Standing with Babylon

One nice thing about reading the Old Testament and the Book of Mormon together is that it lets us expand our mental geography of Zion into a full cartographic plane. Zion’s geography isn’t static. At times it’s surrounded on every side or held in captivity, at other times forming alliances, at times resisting and at times commanded not to resist its more powerful neighbors.

To the east lies Babylon, less a geographic place or the capital of a foreign power than a synonym for sexual license, food and drink and revelry to excess. But carnal and worldly Babylon is also cosmopolitan, sophisticated, multicultural and tolerant in its own way, at least after initial frictions have been dealt with. All in all, you can (like Daniel) lead a productive life while residing in Babylon as a member of a minority faith with peculiar habits, and even rise to serve the king honorably and well. You can’t stay, though. Eventually Zion has to return from exile, but the experience of exile in Babylon can be remarkably fruitful. You can learn useful things from its scholars and astrologers. Babylon is fun; the temptation is to stay when it’s time to depart and rebuild Zion. Don’t forget: Babylon is not Zion. It opposes Zion in some essential ways, and will periodically try to kill you.

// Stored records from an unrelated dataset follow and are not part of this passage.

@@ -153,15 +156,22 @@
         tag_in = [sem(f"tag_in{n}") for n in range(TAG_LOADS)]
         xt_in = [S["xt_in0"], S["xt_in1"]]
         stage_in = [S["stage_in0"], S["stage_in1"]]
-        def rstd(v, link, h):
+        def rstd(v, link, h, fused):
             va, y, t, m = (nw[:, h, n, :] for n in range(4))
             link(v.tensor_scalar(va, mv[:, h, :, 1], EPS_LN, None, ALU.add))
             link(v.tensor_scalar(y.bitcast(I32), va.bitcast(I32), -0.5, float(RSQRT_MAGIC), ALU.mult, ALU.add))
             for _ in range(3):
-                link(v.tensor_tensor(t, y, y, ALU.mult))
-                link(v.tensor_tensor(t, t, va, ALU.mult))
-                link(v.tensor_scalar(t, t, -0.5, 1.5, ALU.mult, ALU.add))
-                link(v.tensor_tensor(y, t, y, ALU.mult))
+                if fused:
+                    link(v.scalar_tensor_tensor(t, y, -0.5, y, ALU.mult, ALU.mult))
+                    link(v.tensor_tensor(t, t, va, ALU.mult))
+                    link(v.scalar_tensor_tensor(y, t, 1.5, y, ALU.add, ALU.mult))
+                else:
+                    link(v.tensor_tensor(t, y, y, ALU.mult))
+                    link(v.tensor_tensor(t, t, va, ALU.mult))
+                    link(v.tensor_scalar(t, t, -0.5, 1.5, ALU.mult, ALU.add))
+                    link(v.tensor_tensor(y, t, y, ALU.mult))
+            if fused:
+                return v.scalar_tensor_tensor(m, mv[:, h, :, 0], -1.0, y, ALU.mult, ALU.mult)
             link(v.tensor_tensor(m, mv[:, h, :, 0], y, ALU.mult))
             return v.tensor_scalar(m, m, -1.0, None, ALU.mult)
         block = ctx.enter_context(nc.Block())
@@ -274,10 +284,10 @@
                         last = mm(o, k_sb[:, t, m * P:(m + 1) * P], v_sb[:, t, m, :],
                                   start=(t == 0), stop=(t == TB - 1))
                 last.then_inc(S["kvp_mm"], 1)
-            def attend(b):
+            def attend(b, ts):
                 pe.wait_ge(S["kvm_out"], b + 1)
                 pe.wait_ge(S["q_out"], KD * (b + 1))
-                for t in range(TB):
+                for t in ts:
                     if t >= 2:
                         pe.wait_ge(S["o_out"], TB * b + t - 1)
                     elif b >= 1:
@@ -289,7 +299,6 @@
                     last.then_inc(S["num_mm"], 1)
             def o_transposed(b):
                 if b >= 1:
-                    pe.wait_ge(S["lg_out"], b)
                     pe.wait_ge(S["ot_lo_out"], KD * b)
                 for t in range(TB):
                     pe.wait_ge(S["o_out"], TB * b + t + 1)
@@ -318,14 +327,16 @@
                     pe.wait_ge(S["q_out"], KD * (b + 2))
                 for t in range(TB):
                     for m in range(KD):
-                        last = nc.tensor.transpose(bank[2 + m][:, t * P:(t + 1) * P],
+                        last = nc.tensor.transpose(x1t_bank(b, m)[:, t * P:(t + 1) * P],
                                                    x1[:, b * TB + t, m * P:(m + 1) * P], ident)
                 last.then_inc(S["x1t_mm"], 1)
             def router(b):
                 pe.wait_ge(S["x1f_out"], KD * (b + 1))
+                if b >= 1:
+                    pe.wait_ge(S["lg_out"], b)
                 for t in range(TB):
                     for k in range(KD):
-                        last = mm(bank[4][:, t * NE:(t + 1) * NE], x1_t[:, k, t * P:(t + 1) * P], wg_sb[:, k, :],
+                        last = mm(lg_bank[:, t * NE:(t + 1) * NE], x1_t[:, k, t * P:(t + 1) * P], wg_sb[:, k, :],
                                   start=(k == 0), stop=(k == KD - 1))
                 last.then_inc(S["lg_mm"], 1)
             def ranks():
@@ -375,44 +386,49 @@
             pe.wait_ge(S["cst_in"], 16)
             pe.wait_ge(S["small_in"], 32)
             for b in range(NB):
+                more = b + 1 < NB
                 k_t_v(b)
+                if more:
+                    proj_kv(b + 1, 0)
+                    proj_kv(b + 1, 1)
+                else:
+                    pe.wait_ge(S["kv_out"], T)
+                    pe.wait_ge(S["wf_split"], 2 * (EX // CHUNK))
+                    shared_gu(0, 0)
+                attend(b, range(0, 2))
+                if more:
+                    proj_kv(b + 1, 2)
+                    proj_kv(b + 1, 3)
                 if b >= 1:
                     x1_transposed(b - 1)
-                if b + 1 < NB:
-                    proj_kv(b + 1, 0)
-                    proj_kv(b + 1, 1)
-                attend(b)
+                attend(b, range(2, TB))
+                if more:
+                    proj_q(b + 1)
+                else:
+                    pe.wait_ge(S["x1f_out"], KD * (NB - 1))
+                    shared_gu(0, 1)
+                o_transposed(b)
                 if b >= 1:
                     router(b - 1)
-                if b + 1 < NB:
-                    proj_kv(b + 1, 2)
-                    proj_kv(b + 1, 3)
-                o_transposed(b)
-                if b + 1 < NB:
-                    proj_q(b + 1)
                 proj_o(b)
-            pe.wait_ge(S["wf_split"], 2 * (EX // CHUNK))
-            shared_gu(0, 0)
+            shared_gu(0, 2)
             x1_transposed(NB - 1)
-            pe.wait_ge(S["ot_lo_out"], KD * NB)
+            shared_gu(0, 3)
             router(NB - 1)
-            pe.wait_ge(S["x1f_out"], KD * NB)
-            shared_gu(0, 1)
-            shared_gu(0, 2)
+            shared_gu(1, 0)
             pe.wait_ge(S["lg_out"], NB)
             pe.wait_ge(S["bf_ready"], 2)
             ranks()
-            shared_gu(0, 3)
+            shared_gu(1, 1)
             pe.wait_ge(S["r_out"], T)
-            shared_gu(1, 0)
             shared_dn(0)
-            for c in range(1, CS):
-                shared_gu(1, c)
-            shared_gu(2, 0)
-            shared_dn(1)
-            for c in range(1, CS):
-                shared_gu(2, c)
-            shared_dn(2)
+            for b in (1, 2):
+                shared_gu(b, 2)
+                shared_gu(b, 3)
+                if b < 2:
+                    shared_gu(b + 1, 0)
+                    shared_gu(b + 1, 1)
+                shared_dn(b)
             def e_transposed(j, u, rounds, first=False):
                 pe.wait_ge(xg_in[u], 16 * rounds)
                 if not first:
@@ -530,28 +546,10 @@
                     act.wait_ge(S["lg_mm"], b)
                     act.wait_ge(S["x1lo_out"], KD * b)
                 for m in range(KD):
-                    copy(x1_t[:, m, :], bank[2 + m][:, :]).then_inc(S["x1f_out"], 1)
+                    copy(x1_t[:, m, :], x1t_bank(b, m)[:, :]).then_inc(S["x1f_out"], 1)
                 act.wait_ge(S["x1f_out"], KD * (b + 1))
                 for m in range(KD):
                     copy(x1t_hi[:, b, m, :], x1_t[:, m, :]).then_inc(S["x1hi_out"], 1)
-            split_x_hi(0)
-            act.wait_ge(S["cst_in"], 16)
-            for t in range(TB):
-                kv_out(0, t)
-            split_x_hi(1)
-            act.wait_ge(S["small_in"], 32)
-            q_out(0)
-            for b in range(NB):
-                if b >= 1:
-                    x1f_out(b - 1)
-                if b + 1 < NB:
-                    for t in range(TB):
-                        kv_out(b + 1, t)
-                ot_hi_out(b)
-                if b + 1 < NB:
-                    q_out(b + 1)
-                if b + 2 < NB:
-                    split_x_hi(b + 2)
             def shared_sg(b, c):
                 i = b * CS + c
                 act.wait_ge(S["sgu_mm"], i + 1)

To the west is Egypt, also a place of captivity, and also where you can (like Joseph) rise to high esteem in the service of Pharaoh. Egypt is hierarchical, conscious of tradition, and less welcoming to outsiders. Egypt tends to be more straitlaced and orderly compared to Babylon’s chaotic revelry. Unlike wanton Babylon, Egypt is concerned about propriety, although sometimes hypocritically. But Egypt can build things, from century-spanning building projects to a seven-year grain supply to sustain you when the rest of the world is starving. As a religious minority, you will never be entirely accepted in Egypt, but you can do well there for a long time, at least until things get out of hand. As with Babylon, you can’t stay in Egypt. At some point, Egypt too will try to kill you. Egypt is better as a distant ally than as a long-term home. Eventually your time in Egypt will run out and you will have to depart for Zion.

On this mental map, there are no neighbors to the north, only a distant threat: the kings of the north, Gog and Magog. You might ally with Babylon against Egypt, or with Egypt against Babylon, in order to buy yourself a little breathing room in a treacherous world, but there can be no alliance with Gog and Magog, always lurking over the horizon. Those carried off to the north never return, not because they’re living under an ice cap somewhere, but because they assimilate to a wickedness that is utterly incompatible with Zion.

And the south? That is the way of the wilderness, where you flee when every other option is exhausted. To the south lie the desert, the sea, and perhaps a distant promised land. Even the south has its hazards, as eventually Zion will have to emerge from obscurity, but the south gets you out of the duality of Egypt and Babylon for a time, and puts you far from Gog and Magog.

We have not fled into the desert, physically or metaphorically, in nearly two centuries. I wouldn’t mind if a moment like that comes again. I had a pretty good experience on trek, after all. I’ll hoist my child on my shoulders—metaphorically, my youngest is a bit beyond the hoisting age—and march off into the wilderness. But for now, our job is to serve honorably in Egypt or Babylon, like Joseph or Daniel, rather than fleeing into the desert like Lehi or Moses.

In some ways I’m more at home in Egypt. But if you haven’t noticed, Egypt has been having a real one lately. I mean, if you’ve decided to help organize Pharaoh’s granaries, great, that’s important work. But could you maybe tell Pharaoh and his magicians to get a grip? Because Egypt has gone from building pyramids to filling its own bakeries with frogs just to own the Babylonians, and it has the rest of us kind of freaked out about what it might do next.

I freely admit that Babylon has its issues. I don’t enjoy living in Babylon. I disagree with some of its values. But having left Egypt, I’m not going to start longing to return to its flesh pots. I don’t stand for Babylon, but if I have to choose, I’ll stand with Babylon as long as I have to.

Not any longer than that, though. If I hear the creaking of handcart wheels rolling in the night—metaphorically or otherwise—I can have my five-gallon bucket packed within an hour.